* What to produce *
Filter out all lines without the word "check" from the data below, please, and copy the rest.

Records from a collection:

▬▬▬▬▬▬

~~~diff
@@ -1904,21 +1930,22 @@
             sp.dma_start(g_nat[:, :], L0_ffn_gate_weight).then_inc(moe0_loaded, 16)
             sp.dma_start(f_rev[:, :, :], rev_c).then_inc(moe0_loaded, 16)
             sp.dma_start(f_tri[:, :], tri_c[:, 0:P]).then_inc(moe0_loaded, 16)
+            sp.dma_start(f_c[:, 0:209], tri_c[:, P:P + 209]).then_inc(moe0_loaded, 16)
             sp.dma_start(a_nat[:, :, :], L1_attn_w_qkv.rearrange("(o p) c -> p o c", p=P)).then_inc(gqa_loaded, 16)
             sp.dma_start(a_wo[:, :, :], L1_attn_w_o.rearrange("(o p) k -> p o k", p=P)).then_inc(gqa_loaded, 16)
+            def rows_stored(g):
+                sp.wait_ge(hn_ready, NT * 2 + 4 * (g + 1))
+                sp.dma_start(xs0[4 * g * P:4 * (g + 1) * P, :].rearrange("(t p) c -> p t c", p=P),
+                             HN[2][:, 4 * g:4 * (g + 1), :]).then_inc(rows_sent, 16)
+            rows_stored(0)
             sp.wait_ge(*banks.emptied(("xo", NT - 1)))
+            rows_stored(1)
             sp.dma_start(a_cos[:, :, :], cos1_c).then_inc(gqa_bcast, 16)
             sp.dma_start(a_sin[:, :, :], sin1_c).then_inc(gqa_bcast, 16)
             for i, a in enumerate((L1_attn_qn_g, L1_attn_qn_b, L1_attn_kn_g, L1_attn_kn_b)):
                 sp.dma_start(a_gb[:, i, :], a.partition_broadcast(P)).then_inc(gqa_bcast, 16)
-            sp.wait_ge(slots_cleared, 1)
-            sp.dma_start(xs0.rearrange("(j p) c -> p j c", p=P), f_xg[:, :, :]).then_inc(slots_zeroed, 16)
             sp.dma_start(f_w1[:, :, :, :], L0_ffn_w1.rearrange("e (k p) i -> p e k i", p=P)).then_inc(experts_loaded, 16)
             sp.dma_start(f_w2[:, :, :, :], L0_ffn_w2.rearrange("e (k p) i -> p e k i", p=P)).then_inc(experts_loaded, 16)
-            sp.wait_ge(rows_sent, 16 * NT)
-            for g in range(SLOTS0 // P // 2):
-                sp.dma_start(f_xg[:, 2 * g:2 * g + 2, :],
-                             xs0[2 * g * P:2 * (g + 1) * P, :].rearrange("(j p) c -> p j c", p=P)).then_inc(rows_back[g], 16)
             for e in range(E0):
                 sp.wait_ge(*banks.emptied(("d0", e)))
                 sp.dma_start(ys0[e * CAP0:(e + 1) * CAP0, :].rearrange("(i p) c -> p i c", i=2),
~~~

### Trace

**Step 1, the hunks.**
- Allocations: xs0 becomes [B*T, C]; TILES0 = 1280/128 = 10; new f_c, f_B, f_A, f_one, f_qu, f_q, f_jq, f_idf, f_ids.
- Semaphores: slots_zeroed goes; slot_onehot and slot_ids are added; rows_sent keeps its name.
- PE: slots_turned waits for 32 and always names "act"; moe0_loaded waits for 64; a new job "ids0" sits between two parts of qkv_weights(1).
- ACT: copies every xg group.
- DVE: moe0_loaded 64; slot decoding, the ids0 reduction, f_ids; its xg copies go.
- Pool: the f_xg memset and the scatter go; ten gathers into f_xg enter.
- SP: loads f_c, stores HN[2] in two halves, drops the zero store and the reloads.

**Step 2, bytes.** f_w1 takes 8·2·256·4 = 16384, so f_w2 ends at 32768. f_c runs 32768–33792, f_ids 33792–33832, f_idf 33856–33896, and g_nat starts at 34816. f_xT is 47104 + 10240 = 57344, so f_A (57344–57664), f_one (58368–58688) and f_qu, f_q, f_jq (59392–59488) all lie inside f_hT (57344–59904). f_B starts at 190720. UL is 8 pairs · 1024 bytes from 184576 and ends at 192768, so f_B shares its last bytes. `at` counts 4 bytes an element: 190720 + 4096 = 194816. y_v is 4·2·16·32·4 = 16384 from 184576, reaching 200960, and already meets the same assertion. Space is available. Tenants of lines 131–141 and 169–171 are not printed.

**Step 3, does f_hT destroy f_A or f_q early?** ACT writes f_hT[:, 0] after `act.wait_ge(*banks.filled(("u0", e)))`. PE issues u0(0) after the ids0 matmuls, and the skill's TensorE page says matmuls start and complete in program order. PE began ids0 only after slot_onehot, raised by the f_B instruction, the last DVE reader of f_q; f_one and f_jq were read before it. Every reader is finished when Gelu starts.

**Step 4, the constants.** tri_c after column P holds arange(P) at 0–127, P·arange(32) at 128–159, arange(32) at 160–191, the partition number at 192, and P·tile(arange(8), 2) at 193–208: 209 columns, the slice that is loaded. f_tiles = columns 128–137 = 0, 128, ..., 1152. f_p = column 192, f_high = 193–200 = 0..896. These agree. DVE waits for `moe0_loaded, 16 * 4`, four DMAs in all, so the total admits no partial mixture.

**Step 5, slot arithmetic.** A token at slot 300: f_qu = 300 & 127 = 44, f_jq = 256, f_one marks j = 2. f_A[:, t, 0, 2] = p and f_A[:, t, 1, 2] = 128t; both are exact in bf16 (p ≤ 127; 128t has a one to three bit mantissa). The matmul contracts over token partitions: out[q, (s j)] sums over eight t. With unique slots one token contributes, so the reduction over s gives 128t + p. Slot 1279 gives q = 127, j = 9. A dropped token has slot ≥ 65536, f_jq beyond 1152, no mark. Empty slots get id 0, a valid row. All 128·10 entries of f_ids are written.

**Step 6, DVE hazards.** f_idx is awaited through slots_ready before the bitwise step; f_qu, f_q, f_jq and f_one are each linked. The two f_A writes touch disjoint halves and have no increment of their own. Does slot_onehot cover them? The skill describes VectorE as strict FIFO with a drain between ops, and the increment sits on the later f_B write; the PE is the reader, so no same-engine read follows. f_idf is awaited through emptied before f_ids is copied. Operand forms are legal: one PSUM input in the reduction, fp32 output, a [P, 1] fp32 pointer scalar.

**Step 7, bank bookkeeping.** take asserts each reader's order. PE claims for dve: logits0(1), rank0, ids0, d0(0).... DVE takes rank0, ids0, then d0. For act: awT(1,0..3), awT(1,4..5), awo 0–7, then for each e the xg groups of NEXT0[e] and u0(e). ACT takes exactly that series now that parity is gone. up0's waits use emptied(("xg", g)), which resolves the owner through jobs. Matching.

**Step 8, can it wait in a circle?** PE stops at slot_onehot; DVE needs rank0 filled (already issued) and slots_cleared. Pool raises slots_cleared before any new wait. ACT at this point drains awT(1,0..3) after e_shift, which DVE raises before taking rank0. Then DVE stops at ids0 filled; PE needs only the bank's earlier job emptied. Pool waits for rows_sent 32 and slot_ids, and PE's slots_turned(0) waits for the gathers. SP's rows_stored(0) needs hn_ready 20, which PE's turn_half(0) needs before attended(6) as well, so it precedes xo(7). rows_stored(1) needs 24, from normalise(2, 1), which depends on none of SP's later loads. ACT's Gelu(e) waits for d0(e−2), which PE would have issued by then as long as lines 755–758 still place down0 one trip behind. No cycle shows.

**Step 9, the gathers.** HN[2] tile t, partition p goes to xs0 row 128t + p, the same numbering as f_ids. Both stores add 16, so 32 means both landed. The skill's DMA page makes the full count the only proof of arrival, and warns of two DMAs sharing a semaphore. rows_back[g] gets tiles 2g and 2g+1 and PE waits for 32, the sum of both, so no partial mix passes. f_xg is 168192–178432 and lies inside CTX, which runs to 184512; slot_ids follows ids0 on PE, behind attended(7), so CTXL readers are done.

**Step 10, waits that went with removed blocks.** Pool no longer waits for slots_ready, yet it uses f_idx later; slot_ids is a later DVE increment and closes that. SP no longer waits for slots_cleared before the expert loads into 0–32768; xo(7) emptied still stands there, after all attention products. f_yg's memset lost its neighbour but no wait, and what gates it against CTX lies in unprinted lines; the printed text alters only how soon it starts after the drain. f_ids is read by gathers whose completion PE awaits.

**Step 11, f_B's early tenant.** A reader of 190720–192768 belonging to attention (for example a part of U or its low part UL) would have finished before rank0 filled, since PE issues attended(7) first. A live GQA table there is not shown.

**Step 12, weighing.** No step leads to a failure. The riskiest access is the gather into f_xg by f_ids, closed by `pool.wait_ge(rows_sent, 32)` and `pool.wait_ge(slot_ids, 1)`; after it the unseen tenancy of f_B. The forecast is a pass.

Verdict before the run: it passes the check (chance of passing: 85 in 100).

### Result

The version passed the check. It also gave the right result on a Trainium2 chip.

▬▬▬▬▬▬

* Solution below *
Verdict before the run: it passes the check (chance of passing: 85 in 100).
The version passed the check. It also gave the right result on a Trainium2 chip.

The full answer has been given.